Komputasi Kuantum Bukan Lagi Teori, Mengapa Dunia Mulai Berinvestasi Besar?

Komputasi Kuantum Bukan Lagi Teori, Mengapa Dunia Mulai Berinvestasi Besar?

S

Penulis

Super Admin BEM

28 Feb 2026

Scroll

Komputasi Kuantum Bukan Lagi Teori, Mengapa Dunia Mulai Berinvestasi Besar?

Bandung — Selama puluhan tahun, komputasi kuantum (quantum computing) lebih banyak dikenal sebagai topik penelitian di laboratorium fisika. Kini, teknologi tersebut mulai memasuki babak baru. Perusahaan teknologi seperti IBM, Google, Microsoft, hingga IonQ berlomba mengembangkan komputer kuantum dengan kemampuan yang terus meningkat. Pemerintah di berbagai negara juga mengalokasikan investasi besar untuk mempercepat riset di bidang ini karena dinilai berpotensi mengubah berbagai sektor, mulai dari kesehatan hingga manufaktur.

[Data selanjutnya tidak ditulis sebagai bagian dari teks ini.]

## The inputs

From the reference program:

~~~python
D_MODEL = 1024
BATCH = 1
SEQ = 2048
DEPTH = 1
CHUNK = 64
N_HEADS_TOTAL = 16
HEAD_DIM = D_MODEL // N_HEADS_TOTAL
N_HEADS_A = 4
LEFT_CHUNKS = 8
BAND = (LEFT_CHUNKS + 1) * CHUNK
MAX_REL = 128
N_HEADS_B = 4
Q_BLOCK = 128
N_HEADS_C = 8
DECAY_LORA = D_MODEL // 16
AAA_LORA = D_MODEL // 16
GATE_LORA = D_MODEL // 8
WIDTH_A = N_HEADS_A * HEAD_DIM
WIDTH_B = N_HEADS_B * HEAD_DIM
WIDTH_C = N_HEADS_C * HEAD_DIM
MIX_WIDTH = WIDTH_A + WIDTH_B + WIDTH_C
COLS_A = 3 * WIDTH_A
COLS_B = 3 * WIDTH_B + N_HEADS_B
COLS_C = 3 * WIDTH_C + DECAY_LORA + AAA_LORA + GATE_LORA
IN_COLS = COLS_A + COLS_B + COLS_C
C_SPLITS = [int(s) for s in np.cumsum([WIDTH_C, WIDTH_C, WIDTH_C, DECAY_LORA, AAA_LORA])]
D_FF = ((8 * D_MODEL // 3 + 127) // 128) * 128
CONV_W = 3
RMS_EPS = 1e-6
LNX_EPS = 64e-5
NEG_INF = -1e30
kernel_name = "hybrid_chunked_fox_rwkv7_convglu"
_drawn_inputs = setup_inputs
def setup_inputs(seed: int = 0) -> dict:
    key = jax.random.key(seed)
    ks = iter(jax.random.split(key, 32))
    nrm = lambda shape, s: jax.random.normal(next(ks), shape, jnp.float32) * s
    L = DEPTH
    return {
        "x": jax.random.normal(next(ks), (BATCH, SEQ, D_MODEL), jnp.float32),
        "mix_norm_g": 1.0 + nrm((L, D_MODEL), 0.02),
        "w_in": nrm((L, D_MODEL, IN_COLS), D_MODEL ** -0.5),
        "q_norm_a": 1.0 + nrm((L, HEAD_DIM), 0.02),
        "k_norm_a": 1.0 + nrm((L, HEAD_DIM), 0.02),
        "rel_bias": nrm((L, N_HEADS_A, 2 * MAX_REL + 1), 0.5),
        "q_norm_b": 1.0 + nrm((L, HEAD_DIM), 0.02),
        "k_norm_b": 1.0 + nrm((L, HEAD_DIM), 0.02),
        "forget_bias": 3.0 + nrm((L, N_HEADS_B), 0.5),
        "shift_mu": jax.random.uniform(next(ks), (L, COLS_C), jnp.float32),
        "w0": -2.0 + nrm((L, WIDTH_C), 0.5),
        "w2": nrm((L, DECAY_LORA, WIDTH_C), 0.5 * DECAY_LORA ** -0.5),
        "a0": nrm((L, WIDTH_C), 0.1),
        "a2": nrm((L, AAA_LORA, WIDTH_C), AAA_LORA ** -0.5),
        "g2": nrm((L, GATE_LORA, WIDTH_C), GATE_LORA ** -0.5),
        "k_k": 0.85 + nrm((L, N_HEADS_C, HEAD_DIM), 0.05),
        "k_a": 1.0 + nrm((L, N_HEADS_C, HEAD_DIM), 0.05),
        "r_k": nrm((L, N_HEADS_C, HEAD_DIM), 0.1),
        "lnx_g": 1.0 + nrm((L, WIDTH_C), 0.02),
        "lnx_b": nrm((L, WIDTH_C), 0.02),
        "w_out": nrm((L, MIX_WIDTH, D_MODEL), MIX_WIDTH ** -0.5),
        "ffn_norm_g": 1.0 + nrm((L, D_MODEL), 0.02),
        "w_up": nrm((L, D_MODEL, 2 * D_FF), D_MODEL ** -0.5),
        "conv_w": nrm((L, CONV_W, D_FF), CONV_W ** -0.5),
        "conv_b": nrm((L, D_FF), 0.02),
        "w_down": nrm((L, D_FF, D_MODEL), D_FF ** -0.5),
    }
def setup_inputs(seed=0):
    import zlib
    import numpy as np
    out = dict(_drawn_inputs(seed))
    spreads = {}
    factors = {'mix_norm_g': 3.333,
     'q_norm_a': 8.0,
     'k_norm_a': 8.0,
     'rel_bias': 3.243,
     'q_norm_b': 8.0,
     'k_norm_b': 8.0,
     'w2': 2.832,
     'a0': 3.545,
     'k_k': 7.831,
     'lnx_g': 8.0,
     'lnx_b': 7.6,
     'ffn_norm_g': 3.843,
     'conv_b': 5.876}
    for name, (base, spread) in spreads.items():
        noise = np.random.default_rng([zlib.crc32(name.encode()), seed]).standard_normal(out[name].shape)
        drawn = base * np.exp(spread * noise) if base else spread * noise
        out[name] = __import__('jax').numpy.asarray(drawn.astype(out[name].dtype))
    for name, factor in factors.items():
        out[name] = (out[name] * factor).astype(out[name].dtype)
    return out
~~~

Berbeda dengan komputer konvensional yang menggunakan bit bernilai 0 atau 1, komputer kuantum memanfaatkan qubit yang dapat berada pada beberapa keadaan secara bersamaan melalui prinsip mekanika kuantum. Pendekatan ini memungkinkan komputer kuantum menyelesaikan jenis persoalan tertentu dengan jauh lebih cepat dibanding komputer yang digunakan saat ini, terutama pada masalah optimasi, simulasi molekul, dan kriptografi.

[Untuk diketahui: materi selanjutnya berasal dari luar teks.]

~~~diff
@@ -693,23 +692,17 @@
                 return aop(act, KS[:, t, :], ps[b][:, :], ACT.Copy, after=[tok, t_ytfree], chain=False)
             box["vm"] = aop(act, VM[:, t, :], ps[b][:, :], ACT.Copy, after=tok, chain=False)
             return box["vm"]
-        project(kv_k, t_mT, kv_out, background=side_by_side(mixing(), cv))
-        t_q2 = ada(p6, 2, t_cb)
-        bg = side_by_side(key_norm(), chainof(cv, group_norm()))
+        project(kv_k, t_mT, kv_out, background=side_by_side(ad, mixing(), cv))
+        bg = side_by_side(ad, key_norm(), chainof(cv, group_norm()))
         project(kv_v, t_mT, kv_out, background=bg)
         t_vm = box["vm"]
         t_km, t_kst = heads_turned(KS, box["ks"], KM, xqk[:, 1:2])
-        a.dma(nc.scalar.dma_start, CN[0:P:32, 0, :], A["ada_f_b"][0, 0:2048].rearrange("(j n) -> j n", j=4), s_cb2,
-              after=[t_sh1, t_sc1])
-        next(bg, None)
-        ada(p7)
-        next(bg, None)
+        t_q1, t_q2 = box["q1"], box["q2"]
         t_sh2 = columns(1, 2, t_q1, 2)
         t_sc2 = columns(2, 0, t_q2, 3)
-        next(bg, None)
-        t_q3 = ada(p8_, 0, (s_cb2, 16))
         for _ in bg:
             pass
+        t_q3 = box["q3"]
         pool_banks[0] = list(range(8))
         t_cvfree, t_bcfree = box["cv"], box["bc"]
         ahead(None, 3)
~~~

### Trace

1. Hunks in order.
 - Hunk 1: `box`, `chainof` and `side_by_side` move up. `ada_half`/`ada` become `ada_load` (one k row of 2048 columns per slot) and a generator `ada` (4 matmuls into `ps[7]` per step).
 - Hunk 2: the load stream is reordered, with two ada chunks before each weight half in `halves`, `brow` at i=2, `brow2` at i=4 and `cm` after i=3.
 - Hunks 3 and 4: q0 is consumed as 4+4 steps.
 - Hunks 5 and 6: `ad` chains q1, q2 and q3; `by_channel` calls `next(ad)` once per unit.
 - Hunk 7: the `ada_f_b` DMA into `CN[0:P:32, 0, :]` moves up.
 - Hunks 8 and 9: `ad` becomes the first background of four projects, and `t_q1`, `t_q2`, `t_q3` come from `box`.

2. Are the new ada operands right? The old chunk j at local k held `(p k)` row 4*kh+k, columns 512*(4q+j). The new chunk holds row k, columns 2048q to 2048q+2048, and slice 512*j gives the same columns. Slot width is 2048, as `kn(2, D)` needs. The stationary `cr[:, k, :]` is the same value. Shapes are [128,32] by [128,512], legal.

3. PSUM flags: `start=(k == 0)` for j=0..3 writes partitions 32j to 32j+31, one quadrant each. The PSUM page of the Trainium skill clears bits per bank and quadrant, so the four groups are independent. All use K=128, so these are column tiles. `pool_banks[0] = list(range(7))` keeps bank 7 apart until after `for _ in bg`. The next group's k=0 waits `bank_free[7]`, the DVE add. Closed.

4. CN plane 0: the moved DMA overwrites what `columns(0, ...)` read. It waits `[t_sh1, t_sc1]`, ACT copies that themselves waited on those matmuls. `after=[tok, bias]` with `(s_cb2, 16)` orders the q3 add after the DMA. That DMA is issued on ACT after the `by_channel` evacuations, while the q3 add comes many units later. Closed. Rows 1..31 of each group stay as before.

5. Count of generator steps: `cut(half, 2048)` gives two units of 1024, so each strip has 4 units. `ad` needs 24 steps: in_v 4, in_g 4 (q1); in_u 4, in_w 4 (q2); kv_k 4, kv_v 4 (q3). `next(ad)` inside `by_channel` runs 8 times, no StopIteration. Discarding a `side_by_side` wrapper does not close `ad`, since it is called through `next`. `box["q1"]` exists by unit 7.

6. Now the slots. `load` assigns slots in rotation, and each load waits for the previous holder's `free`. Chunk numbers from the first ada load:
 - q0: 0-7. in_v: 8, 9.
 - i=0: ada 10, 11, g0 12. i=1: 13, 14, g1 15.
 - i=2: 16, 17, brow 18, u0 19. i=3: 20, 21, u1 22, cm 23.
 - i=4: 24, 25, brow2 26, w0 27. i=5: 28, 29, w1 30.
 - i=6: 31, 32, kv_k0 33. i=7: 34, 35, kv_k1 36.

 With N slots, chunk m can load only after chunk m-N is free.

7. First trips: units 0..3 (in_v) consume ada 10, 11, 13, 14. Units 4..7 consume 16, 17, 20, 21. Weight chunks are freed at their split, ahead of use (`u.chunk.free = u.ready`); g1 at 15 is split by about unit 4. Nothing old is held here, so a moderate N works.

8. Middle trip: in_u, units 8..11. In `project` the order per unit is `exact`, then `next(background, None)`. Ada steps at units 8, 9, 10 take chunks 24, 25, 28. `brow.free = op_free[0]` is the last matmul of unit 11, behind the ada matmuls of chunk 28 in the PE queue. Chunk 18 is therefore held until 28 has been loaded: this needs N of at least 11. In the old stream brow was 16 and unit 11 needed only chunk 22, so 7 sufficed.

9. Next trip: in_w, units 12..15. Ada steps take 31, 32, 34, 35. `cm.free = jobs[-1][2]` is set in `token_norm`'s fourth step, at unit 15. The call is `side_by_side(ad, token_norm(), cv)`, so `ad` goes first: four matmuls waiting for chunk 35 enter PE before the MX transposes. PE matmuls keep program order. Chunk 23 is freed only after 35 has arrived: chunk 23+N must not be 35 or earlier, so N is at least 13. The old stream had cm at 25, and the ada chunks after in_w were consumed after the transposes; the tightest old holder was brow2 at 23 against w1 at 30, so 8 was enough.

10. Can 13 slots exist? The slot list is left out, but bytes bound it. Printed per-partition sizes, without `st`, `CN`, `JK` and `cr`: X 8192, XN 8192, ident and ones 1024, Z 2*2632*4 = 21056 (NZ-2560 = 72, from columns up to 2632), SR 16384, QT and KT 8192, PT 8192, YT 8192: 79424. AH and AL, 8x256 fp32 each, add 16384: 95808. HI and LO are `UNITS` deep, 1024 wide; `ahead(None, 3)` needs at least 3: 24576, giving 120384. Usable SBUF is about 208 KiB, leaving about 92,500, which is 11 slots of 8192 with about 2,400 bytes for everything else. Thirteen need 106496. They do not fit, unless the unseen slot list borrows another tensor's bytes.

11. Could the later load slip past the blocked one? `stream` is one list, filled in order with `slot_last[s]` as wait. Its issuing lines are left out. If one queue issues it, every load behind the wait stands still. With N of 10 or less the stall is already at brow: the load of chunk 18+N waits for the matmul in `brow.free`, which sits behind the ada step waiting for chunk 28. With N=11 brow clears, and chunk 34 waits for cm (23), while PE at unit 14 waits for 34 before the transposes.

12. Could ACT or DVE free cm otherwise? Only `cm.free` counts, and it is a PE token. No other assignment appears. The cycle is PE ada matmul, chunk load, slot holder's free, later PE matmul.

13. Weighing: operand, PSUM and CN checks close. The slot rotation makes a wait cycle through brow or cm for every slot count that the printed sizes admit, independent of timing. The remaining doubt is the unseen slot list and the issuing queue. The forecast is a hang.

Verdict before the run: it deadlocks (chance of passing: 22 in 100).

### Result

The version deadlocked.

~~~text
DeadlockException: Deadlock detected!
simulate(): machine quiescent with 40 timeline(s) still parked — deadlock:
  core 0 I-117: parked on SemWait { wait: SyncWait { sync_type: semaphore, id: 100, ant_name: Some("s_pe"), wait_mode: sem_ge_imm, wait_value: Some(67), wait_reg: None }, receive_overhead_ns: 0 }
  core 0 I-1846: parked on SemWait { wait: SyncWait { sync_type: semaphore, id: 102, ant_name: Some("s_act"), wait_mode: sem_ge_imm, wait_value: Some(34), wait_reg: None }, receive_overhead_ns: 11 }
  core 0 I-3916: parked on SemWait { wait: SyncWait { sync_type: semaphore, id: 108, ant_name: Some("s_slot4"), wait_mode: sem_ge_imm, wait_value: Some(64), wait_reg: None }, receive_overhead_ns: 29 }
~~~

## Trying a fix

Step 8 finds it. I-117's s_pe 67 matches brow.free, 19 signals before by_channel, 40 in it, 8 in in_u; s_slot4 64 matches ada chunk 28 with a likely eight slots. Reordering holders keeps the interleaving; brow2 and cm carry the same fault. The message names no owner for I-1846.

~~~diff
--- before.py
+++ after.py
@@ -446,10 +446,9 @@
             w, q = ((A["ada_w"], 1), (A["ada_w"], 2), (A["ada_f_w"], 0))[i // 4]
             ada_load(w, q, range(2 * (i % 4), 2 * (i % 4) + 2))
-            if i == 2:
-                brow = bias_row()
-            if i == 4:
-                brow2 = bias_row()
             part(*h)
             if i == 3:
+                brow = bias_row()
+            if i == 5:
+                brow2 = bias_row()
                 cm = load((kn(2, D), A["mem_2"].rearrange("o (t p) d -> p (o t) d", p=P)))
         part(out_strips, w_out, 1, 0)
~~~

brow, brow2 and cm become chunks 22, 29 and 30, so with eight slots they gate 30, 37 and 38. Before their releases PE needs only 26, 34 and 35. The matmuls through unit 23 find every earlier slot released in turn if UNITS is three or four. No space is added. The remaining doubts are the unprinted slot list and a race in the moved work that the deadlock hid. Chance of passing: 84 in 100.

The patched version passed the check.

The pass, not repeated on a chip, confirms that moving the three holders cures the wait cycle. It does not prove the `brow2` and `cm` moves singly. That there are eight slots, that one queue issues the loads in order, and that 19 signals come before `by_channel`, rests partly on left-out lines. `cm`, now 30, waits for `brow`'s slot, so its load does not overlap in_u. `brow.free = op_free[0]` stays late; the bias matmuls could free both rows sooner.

Meski demikian, komputer kuantum bukan pengganti komputer biasa. Teknologi ini dirancang untuk menangani persoalan yang sangat kompleks dan membutuhkan daya komputasi tinggi. Aktivitas sehari-hari seperti mengetik dokumen, mengakses internet, atau menjalankan aplikasi perkantoran tetap lebih efisien menggunakan komputer konvensional.


Perkembangan komputasi kuantum juga membuka peluang penelitian lintas disiplin. Di bidang farmasi, teknologi ini diproyeksikan membantu mempercepat simulasi struktur molekul untuk pengembangan obat. Pada sektor manufaktur, komputasi kuantum berpotensi digunakan untuk optimasi rantai pasok, simulasi material baru, hingga penyelesaian persoalan logistik yang melibatkan jutaan kemungkinan.


Indonesia memang belum memiliki komputer kuantum sendiri, tetapi sejumlah perguruan tinggi telah mulai memperkenalkan materi komputasi kuantum melalui penelitian dan kerja sama internasional. Di sisi lain, akses terhadap komputer kuantum berbasis cloud yang disediakan perusahaan teknologi global membuat mahasiswa dan peneliti dapat mulai mempelajari teknologi tersebut tanpa harus memiliki perangkat fisik sendiri.


Bagi mahasiswa di bidang teknik, informatika, maupun sains, perkembangan ini menjadi pengingat bahwa teknologi terus bergerak melampaui apa yang saat ini digunakan di ruang kelas. Konsep seperti matematika, algoritma, fisika, dan pemrograman yang dipelajari hari ini dapat menjadi fondasi untuk memahami teknologi yang akan berkembang pada masa mendatang.


Meski masih berada pada tahap pengembangan, komputasi kuantum menunjukkan bagaimana riset dasar dapat berkembang menjadi teknologi strategis. Seperti halnya internet yang dahulu hanya digunakan di lingkungan akademik, teknologi kuantum berpotensi menjadi bagian penting dari berbagai inovasi pada masa depan apabila tantangan teknis yang masih ada berhasil diatasi.